58.000 Kinder und Jugendliche sind in Hamburg von Armut betroffen. Der Mieterverein zu Hamburg und der Sozialverband Deutschland werfen der SPD Tatenlosigkeit vor. Sie fordern den Bau weiterer Sozialwohnungen und ein bedarfsgerechtes Kindergeld.
„Hamburg hat sich zu einer gespaltenen Stadt entwickelt“, sagt Eckhard Pahlke, Vorsitzender des Mietervereins zu Hamburg. In Hamburg würden mehr als 40.000 Millionäre leben. Auf der anderen Seite waren Ende 2013 mehr als 230.000 Menschen auf Sozialleistungen angewiesen. Besonders groß ist das Armutsrisiko unter Kindern und Jugendlichen unter 18 Jahren. Jeder vierte Jugendliche ist arm oder von Armut bedroht. „Ein Skandal“, sagt Pahlke, der von der Gesellschaft und Politik nicht so einfach hingenommen werden dürfe. „Jugend gestaltet unsere Zukunft, sie darf nicht vernachlässigt werden.“
Der Politik werfen Mieterverein und SoVD Tatenlosigkeit vor: „Ein Armutsproblem wird offenbar nicht wahrgenommen“, heißt es in einer gemeinsamen Stellungnahme. Bislang gäbe es einen einen Regelsatz zur Grundsicherung nur für Erwachsene. Mieterverein und SoVD machen sich stark für einen Rechtsanspruch auf Grundsicherung auf für Kinder und Jugendliche. Immerhin hatte die Bundesregierung erst vor wenigen Tagen eine Anhebung des Wohngeldes beschlossen. Allerdings haben laut Mieterverein und SoVD zu wenige Menschen Anrecht auf Wohngeld. Sie fordern daher eine Erhöhung der Einkommensgrenzen.

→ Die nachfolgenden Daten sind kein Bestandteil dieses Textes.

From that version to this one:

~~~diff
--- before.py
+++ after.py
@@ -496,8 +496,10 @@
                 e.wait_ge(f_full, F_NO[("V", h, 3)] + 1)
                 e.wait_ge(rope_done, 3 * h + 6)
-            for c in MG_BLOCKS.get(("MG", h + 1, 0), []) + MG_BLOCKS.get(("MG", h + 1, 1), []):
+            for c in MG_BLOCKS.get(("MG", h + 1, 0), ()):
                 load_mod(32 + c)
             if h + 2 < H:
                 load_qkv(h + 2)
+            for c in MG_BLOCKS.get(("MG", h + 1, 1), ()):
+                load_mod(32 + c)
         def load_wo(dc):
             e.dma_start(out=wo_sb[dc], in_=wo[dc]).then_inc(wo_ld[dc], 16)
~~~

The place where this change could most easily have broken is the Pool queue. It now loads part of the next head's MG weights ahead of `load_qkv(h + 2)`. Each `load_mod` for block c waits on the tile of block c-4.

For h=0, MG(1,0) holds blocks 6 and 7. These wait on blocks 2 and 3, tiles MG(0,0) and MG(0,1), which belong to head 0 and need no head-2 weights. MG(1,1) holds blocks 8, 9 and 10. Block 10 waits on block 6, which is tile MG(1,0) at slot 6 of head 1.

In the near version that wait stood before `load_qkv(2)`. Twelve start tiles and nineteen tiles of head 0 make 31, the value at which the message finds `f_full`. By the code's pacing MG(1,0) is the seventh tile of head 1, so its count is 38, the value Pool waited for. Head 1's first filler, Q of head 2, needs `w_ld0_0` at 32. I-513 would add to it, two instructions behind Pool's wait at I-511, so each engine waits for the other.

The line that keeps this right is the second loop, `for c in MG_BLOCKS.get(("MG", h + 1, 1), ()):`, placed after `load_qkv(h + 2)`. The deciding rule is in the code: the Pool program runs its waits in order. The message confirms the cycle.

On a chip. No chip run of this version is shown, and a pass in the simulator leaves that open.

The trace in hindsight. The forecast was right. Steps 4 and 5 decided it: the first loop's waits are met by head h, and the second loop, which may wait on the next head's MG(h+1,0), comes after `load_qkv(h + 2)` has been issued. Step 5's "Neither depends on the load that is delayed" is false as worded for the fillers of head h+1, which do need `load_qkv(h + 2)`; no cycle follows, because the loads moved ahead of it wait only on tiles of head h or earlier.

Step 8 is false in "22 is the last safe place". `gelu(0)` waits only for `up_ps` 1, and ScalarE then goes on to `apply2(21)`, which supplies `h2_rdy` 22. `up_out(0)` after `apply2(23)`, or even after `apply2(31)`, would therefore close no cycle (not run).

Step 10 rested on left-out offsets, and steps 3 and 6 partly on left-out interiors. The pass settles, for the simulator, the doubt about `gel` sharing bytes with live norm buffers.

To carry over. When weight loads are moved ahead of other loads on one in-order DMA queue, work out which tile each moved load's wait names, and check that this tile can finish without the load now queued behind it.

Das zentrale Problem in Hamburg ist allerdings der Wohnungsmarkt. Besonders alleinerziehende Mütter und Migranten hätten es schwer, so Pahlke. Aber auch für junge Menschen, die zur Ausbildung oder dem Studium in die Stadt kommen, gäbe es zu wenige Angebote. Selbst das städtische Wohnungsunternehmen Saga/GWG würde nicht ausreichend günstige Wohnungen für Menschen in Armut bereitstellen. Pahlke warnt davor, dass sich die Lage weiter verschlimmern wird. Denn mehr als 11.000 Sozialwohnungen werden in den kommenden zwei Jahren in Hamburg aus den Preisbindungen fallen. Mieterverein und SoVD fordern daher den Bau von 6000 neuen Sozialwohnungen pro Jahr.

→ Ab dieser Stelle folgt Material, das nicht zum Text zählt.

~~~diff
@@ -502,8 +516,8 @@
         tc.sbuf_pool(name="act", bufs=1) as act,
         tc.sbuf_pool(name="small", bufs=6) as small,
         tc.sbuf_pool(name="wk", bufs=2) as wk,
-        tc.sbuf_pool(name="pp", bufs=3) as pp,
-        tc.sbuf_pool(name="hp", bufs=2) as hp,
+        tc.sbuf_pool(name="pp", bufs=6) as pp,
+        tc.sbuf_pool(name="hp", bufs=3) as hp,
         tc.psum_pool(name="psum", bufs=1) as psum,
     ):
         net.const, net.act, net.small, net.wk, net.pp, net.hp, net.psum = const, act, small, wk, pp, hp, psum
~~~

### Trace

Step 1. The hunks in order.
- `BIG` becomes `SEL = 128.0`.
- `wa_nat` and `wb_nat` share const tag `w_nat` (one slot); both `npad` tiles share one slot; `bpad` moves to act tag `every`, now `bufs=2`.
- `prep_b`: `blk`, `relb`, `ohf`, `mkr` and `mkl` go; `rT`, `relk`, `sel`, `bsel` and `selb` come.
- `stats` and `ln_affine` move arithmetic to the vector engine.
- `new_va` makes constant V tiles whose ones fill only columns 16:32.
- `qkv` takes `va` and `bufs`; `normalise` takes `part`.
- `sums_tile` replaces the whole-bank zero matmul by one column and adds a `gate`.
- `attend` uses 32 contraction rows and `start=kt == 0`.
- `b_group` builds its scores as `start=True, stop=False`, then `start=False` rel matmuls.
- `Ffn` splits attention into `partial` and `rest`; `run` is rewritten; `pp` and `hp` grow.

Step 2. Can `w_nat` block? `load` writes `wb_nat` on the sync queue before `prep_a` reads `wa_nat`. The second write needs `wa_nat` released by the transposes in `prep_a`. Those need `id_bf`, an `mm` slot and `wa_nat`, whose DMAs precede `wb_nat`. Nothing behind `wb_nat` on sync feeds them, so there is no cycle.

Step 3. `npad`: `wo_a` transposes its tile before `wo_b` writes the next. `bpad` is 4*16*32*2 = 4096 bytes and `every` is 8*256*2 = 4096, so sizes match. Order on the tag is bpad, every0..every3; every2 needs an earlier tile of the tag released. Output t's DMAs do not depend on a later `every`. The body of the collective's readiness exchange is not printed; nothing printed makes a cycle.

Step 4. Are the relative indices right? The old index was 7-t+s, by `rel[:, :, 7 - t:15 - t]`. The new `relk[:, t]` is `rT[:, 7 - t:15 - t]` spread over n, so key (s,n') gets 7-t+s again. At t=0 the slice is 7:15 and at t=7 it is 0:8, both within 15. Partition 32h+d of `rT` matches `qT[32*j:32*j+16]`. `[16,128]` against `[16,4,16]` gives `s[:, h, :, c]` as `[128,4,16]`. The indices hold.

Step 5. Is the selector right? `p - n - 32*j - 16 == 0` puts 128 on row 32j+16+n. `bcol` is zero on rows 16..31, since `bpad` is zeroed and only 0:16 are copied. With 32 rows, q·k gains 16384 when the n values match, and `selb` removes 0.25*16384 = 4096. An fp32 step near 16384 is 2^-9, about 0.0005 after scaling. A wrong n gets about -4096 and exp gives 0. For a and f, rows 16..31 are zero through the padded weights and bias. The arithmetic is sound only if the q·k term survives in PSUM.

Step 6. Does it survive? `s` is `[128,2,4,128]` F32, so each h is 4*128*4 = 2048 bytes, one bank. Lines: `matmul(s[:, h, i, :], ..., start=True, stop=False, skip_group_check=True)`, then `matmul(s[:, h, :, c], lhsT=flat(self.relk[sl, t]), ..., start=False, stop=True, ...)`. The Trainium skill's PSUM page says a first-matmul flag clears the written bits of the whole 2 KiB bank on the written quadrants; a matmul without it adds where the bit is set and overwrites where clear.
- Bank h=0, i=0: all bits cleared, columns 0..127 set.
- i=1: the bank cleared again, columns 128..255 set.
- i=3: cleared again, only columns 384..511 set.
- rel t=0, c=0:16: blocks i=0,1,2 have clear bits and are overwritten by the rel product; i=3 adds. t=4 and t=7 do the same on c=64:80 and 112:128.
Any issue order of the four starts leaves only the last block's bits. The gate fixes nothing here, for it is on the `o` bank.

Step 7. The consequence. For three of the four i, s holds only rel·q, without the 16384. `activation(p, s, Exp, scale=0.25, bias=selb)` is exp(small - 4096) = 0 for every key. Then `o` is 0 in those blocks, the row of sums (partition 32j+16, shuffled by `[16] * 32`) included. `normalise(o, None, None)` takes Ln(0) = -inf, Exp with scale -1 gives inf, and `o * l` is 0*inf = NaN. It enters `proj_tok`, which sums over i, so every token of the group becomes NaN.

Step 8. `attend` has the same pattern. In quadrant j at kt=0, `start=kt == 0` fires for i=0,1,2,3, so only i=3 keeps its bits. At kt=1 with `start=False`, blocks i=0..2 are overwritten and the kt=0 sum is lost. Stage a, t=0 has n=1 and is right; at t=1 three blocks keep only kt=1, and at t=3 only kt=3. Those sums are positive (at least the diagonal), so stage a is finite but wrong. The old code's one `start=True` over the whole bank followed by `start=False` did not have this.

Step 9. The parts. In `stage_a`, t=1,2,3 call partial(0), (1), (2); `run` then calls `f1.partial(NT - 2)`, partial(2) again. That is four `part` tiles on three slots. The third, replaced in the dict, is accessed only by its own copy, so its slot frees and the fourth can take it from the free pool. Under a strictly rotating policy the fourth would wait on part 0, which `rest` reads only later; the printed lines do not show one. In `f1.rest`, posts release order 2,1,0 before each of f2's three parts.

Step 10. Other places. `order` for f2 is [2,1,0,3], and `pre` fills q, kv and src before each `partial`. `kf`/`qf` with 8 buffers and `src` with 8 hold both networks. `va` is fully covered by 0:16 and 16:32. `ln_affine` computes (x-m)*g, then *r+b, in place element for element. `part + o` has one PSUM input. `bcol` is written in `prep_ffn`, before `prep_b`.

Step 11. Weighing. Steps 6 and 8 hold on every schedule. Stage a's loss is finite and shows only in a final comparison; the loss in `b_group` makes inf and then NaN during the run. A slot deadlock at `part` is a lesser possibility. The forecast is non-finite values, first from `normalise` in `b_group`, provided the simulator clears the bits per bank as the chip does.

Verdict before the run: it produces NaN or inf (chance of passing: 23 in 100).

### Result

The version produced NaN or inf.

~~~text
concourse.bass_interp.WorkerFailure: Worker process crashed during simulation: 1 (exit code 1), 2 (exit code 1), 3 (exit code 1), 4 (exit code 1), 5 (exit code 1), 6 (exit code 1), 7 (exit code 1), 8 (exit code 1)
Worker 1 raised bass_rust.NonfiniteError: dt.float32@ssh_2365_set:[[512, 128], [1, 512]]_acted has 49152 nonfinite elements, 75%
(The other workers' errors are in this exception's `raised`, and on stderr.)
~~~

Mit ihrer Forderung nach weiteren Sozialwohnungen wenden sich der Mieterverein und der SoVD allerdings reichlich spät an die Öffentlichkeit. Der Grundeigentümerverband hatte im Zuge der Koalitionsverhandlungen massive Kritik an der Mietpreisbremse artikuliert und SPD und Grüne dadurch an den Verhandlungstisch gedrängt. Jetzt nähern sich die Koalitionsverhandlungen zwischen SPD und Grünen dem Ende. Gerade erst haben beide Parteien eine Fortführung der bisherigen Wohnungspolitik mit dem Bündnis für das Wohnen im Sinn der Immobilienunternehmen beschlossen. Das Bündnis, dem auch der Mieterverein angehört, hat sich zum Ziel gesetzt, jährlich 2000 Sozialwohnungen fertig zu stellen und dieses Ziel im Jahr 2014 auch erstmalig erreicht. Mit der jetzt artikulierten Forderung wird der Mieterverein bei Politik und Immobilienverbänden nicht mehr auf offene Ohren stoßen.